Agonía can refer simply to “extreme distress,” as it does in English, but in Spanish it usually means the final stages of death.
Aplicar does mean “to apply,” as in an ointment or a theory, and aplicarse means “to apply oneself.” But if you’re applying for a job, use solicitar (although there is some regional usage of aplicar). Similarly, an application for a job, membership, etc., is a solicitud.
Aprobar, as in English, means “to approve” or “to consent.” However, it also means “to pass,” in the sense of passing a test.
Arena, in sports, can refer to an arena. But it is more commonly used as the word for “sand.”
Argumento and its verb form, argumentar, refer to the type of argument or line of reasoning a lawyer might make. It can also refer to the theme of a book, play or similar work. On the other hand, a quarrel is a discusión or disputa, and a discussion is a conversación.
Balance, balanceo and balancear can sometimes be translated as “balance,” but they most often refer to a swinging or oscillation. Words with meanings more closely related to the English “balance” include balanza, equilibrio, equilibrar and, in reference to the balance of an amount of money, saldo and saldar.
Collar is used when referring to the collar a pet might wear, and it also can also refer to a ringlike mechanical item. For the most part, however, collar is the word for “necklace.” The collar of a shirt, jacket or similar type of apparel is a cuello (the word for “neck”).
Conciencia, just as it appears, means “conscience” in Spanish. Unfortunately, it is also the Spanish word for “consciousness.” This wreaks havoc in metaphysical discussions.

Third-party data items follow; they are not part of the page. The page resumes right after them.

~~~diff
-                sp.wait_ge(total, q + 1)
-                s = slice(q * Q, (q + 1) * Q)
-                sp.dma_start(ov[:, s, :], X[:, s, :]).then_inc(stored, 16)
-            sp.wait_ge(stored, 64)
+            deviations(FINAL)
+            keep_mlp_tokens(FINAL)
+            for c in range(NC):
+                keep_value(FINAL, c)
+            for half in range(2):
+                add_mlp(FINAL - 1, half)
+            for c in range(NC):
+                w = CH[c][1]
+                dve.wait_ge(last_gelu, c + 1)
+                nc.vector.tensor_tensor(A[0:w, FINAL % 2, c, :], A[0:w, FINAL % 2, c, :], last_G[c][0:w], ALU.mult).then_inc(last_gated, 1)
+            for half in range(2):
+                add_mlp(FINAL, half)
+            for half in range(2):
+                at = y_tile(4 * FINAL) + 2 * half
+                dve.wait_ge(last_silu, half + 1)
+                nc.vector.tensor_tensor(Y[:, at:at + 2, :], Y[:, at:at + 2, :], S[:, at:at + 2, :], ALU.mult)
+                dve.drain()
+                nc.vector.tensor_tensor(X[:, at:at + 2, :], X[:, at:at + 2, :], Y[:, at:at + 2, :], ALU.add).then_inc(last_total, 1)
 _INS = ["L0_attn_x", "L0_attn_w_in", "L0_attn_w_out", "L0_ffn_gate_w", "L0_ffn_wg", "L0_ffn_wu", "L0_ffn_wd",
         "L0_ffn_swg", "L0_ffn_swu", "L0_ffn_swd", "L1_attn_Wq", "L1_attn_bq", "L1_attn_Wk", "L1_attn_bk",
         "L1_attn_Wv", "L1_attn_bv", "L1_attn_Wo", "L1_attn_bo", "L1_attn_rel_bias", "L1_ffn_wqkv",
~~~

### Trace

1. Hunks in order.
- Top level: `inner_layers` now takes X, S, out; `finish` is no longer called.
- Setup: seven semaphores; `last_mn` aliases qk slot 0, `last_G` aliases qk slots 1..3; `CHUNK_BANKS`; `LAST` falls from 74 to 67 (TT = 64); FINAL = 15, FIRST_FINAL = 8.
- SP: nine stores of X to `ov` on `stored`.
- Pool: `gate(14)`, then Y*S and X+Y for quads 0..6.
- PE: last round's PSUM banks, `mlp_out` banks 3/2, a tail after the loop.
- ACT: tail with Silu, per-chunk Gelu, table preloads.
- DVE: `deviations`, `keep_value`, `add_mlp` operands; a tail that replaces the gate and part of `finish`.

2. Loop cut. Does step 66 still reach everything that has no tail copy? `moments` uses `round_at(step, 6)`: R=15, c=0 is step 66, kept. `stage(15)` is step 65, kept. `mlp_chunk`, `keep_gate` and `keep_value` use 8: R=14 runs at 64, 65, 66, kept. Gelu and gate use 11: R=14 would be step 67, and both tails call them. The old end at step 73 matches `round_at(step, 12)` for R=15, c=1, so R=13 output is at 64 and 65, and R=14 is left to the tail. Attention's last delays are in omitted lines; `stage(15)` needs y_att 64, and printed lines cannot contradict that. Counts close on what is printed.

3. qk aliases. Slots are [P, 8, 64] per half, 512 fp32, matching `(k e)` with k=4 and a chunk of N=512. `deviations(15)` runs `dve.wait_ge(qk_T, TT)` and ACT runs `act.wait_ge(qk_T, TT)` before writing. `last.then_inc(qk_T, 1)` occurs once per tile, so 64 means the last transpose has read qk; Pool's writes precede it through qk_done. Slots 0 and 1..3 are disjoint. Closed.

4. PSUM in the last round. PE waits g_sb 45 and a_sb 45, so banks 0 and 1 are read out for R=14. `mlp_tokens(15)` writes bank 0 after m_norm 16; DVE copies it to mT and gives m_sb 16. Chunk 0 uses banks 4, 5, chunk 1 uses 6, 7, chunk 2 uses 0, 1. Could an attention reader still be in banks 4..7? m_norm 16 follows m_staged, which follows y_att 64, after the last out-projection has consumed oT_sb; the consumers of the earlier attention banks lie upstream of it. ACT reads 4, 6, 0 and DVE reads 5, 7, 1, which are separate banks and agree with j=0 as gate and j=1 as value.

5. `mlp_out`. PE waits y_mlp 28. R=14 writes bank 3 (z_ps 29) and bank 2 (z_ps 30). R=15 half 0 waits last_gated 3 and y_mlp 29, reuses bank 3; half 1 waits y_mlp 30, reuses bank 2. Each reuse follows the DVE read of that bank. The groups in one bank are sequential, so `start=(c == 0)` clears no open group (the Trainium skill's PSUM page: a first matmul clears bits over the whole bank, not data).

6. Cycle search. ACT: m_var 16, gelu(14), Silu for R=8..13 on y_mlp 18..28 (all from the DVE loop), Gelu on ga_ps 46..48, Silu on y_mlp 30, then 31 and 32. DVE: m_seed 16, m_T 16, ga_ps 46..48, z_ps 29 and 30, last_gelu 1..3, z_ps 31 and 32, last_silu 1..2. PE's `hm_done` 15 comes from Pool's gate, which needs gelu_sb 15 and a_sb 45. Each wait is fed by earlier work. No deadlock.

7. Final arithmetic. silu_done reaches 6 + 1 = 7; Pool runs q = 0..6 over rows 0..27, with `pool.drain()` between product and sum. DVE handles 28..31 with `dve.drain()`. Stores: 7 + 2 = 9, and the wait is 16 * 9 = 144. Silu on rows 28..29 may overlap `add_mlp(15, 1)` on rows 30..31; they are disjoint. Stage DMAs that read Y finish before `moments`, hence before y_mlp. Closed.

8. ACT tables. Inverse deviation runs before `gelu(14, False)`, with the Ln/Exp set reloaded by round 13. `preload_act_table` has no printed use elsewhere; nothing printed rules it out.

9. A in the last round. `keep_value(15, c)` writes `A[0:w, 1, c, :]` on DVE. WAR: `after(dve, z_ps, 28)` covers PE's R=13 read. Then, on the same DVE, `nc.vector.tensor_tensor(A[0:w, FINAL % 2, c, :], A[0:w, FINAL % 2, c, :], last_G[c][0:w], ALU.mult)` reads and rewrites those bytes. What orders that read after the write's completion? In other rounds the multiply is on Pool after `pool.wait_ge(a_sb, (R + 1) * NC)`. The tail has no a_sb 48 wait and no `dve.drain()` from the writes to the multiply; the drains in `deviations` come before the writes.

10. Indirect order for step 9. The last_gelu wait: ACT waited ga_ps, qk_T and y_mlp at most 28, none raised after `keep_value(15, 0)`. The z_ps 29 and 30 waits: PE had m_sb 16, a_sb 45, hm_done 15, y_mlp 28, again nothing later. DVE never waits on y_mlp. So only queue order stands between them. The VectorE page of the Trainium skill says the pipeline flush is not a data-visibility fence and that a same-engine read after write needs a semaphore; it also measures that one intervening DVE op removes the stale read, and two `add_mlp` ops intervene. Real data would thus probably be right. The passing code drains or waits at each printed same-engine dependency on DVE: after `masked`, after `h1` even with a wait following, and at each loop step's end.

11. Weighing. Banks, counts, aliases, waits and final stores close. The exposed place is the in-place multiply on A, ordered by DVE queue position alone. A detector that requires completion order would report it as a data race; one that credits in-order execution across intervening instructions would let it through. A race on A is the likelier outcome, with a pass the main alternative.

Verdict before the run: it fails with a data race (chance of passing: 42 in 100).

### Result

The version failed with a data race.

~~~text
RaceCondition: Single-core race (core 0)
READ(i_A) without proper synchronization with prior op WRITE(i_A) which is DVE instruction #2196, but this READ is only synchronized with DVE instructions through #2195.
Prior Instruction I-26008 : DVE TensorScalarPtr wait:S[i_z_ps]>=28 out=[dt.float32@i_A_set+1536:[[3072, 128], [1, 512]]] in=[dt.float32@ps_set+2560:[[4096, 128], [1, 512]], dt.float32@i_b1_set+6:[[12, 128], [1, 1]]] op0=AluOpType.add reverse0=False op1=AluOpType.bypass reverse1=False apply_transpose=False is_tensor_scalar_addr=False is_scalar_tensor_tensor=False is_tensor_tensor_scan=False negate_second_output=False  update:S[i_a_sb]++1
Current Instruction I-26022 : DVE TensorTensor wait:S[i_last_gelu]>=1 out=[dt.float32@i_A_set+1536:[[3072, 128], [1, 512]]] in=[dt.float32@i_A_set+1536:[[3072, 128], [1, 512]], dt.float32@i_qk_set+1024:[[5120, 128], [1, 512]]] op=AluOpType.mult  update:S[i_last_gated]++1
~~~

Conducir can mean “to conduct” or, in the reflexive form conducirse, “to conduct oneself.” But it more often means “to drive” or “to transport.” For that reason, a conductor on a train or other vehicle is the person in the driving seat, not someone who handles tickets.
Confidencia is a Spanish word related to the English meaning of “confidence” as a secret. For confidence or trust in someone, confianza is the word to use.
Criatura most commonly means “creature” or “being,” including humans. But it is also commonly used to refer to babies and even to fetuses.
Demandar and the noun form demanda, as a legal term only, are equal to the English “demand” or “lawsuit.” Demanda is also used to mean “to be in demand,” in the expression tener demanda. But to demand something in a less formal situation, exigir or the noun exigencia is used.
Dirección usually means “direction” in most of the ways it is used in English. But it is also the word for a postal or e-mail address.
Etiqueta can refer to etiquette and the requirements of formality. However, it also means “tag,” “price tag” or “label.” The verb form etiquetar means “to label.”
Excitado can be synonymous with “excited,” but a closer equivalent is “sexually aroused.” Better translations of “excited” include emocionado and, usually in a slightly negative sense, agitado.
Experimentar is what scientists and other people do when they’re trying something out. However, the word also means “to experience.”
Familiar in Spanish is more closely connected with the meaning of “family” than in English. A better word to use for something familiar is conocido (“known”) or común (“common”).
Formal can, in fact, mean “formal,” “serious” or “in proper form,” as in English, but it also means “proper” or “correct.” More importantly, its opposite, informal, means “ill-behaved” and “unreliable,” rather than “casual.” Then again, casual means “accidental” or “coincidental.” To say “casual,” it is better to use relajado or despreocupado. Then again, casual clothing is ropa de sport.